Animal Nutrition

Two sides of a coin: Animal nutrition and human health are closely interlinked

By Kumar Ranjan, 

It has become increasingly clear over the past three decades that the majority of novel, infectious and zoonotic diseases originate in animals. It is estimated that, globally, about one billion cases of illness and millions of deaths occur every year from these and approximately 60% of emerging infectious diseases that are reported globally are zoonoses . The COVID-19 pandemic, a human public health crisis resulting from a virus of potential animal origin, underlined the validity of the One Health concept in understanding and confronting global health risks. In brief, One Health is a collaborative, multi-sectoral, and transdisciplinary approach — working at the local, regional, national, and global levels — with the goal of achieving optimal health outcomes recognizing the interconnection between people, animals, plants, and their shared environment.

How animal nutrition affects human health?

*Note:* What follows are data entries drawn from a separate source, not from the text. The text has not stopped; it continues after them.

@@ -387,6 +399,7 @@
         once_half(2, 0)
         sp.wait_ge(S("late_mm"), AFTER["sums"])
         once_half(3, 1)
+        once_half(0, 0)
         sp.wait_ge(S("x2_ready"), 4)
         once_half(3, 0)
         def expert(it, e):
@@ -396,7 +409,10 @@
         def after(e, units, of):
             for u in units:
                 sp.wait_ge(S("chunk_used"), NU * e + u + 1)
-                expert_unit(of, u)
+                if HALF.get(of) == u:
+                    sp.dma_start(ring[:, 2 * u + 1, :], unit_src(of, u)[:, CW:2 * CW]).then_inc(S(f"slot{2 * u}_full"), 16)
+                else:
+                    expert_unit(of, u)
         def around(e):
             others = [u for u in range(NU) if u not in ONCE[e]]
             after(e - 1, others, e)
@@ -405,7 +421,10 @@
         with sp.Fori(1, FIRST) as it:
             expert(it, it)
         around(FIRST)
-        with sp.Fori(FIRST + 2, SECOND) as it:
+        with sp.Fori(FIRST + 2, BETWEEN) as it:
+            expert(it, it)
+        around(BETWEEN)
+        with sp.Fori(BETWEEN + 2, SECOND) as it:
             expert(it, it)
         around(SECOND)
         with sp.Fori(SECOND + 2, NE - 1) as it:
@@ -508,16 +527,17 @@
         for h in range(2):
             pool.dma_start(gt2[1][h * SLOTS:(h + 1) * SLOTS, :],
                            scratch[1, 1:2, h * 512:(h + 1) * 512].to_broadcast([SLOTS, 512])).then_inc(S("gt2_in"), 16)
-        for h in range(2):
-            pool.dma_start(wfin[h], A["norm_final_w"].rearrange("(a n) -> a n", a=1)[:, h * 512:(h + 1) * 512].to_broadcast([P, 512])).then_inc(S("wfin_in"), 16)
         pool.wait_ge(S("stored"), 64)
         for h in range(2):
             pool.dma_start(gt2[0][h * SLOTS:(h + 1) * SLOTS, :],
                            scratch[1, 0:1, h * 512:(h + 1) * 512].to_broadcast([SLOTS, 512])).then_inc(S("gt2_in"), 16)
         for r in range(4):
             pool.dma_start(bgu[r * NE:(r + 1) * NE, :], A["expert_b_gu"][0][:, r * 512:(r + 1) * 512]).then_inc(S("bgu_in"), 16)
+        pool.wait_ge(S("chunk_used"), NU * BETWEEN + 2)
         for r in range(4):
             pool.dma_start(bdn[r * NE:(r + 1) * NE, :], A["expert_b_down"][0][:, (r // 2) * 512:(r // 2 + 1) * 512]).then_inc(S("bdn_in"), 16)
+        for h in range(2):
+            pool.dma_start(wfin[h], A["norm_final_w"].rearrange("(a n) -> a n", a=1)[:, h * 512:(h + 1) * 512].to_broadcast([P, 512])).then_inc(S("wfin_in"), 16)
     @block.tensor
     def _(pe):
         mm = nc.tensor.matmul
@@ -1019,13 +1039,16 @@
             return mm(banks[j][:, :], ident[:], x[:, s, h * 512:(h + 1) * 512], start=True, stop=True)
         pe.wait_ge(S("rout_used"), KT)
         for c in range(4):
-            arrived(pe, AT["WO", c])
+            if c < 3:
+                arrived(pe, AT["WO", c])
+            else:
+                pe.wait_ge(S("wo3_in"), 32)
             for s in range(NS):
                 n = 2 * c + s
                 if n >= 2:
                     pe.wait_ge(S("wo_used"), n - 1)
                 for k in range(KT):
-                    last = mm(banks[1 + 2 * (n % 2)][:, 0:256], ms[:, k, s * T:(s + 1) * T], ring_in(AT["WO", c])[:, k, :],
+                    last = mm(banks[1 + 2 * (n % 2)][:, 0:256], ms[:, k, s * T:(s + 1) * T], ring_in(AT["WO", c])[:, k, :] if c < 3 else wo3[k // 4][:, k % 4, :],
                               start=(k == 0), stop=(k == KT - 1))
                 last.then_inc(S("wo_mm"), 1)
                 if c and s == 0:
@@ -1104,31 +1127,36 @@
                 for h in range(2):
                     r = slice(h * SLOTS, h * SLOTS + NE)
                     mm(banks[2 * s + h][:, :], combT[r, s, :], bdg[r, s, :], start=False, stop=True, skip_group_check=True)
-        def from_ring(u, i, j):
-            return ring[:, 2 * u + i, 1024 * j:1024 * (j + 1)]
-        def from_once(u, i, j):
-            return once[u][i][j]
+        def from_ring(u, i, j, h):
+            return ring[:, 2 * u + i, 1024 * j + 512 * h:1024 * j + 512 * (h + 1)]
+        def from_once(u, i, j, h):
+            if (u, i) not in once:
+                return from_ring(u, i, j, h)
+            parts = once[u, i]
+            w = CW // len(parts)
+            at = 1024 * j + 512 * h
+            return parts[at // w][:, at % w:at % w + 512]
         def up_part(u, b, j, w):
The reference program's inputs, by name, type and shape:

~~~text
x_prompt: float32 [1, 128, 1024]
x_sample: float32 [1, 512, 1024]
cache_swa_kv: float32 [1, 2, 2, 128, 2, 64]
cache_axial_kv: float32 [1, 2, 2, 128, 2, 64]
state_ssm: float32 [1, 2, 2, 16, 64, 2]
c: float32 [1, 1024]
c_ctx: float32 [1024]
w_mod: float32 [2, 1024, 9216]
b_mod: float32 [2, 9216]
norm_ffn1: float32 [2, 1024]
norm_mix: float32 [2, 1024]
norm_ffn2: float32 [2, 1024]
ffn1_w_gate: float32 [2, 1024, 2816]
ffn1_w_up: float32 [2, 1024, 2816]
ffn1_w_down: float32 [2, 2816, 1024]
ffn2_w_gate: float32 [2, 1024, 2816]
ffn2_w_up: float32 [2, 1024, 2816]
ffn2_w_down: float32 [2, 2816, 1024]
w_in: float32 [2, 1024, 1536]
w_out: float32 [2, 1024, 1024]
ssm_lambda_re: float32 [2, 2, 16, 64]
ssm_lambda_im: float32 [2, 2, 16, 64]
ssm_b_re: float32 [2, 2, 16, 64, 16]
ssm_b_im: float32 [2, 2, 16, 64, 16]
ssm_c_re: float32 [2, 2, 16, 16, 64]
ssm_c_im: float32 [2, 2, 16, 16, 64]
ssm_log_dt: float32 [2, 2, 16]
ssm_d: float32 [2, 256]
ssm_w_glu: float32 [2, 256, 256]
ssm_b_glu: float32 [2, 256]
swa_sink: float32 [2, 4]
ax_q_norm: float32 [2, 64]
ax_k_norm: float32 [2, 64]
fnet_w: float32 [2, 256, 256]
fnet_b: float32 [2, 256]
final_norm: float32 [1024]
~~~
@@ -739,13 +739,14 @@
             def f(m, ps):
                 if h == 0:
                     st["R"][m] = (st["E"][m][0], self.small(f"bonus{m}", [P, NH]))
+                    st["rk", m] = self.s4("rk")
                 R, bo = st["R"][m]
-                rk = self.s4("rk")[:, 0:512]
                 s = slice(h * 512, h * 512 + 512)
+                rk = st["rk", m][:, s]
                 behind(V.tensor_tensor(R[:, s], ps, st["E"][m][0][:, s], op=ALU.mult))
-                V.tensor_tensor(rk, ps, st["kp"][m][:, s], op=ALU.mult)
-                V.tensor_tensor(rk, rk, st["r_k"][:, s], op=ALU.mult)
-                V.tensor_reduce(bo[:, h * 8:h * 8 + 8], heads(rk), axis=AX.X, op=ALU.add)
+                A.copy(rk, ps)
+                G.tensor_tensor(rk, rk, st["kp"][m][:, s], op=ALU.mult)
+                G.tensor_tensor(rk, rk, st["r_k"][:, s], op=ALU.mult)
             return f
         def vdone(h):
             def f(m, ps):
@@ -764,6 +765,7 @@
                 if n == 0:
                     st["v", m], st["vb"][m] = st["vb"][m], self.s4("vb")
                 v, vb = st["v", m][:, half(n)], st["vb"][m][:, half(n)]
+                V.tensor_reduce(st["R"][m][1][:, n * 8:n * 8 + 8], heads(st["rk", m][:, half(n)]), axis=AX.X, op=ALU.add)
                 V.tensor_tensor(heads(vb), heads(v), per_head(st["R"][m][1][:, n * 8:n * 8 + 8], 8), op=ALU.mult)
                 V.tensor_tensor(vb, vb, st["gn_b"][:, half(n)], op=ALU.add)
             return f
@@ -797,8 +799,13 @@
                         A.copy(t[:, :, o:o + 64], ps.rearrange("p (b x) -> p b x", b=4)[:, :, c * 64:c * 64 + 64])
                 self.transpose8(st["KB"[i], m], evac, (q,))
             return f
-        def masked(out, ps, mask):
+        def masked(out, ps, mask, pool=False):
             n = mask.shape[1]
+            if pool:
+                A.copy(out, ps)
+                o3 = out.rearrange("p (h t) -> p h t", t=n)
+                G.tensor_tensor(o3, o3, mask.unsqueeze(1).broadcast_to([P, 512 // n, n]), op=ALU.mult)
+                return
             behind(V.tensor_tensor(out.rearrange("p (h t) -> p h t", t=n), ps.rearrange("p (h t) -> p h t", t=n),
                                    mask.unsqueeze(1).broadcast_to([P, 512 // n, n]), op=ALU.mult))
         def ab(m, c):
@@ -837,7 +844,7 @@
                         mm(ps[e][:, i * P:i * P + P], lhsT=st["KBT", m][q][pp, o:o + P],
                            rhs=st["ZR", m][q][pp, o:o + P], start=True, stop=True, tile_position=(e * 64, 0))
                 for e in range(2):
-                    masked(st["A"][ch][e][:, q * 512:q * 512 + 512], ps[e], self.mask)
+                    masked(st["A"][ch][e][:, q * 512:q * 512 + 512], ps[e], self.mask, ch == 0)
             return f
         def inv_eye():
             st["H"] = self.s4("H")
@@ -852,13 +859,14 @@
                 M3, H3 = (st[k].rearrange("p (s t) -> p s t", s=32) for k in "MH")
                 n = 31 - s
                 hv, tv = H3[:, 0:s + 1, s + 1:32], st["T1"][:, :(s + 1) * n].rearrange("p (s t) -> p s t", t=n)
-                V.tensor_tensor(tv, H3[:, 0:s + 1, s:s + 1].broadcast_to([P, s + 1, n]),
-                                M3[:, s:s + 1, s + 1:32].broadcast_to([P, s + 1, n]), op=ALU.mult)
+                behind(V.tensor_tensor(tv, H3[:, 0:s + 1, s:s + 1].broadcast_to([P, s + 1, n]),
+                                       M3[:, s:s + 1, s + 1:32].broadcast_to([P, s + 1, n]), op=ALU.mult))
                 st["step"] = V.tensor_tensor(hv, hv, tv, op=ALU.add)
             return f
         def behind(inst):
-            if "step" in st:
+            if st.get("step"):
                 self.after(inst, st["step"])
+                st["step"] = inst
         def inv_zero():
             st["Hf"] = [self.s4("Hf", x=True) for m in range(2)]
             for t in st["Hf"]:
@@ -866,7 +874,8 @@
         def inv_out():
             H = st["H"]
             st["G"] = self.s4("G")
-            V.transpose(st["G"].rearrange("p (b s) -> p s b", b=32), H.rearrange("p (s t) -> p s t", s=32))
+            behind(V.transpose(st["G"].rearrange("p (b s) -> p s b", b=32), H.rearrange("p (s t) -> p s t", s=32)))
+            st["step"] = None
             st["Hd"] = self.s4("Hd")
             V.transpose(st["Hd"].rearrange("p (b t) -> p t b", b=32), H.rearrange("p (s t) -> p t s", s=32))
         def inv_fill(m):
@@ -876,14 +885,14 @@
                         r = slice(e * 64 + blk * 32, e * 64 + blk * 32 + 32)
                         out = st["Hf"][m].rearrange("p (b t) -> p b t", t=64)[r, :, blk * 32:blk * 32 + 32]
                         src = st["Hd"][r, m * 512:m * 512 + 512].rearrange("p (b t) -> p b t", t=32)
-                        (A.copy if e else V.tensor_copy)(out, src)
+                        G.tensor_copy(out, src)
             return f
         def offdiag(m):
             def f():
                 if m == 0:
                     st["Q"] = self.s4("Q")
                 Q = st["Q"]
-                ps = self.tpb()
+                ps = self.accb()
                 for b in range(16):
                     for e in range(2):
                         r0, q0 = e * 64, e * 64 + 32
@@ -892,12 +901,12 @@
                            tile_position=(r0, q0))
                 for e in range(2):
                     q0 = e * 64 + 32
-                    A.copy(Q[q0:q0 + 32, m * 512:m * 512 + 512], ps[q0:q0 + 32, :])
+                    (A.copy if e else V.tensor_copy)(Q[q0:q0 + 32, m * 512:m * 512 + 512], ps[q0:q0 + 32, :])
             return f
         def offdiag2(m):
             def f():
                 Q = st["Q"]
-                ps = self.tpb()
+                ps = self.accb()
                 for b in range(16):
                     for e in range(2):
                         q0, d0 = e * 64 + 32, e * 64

Humans need protein for various body functions including muscle & cell development and major protein sources are naturally found in animals. Animal-source foods are particularly appropriate for combating malnutrition and a range of nutritional deficiencies. Recent studies have shown that post the pandemic, protein demand has considerably increased as protein is an excellent ally for fighting the COVID-19 infection. Current protein demand for the 7.3 billion inhabitants of the world is approximately 202 million tonnes globally.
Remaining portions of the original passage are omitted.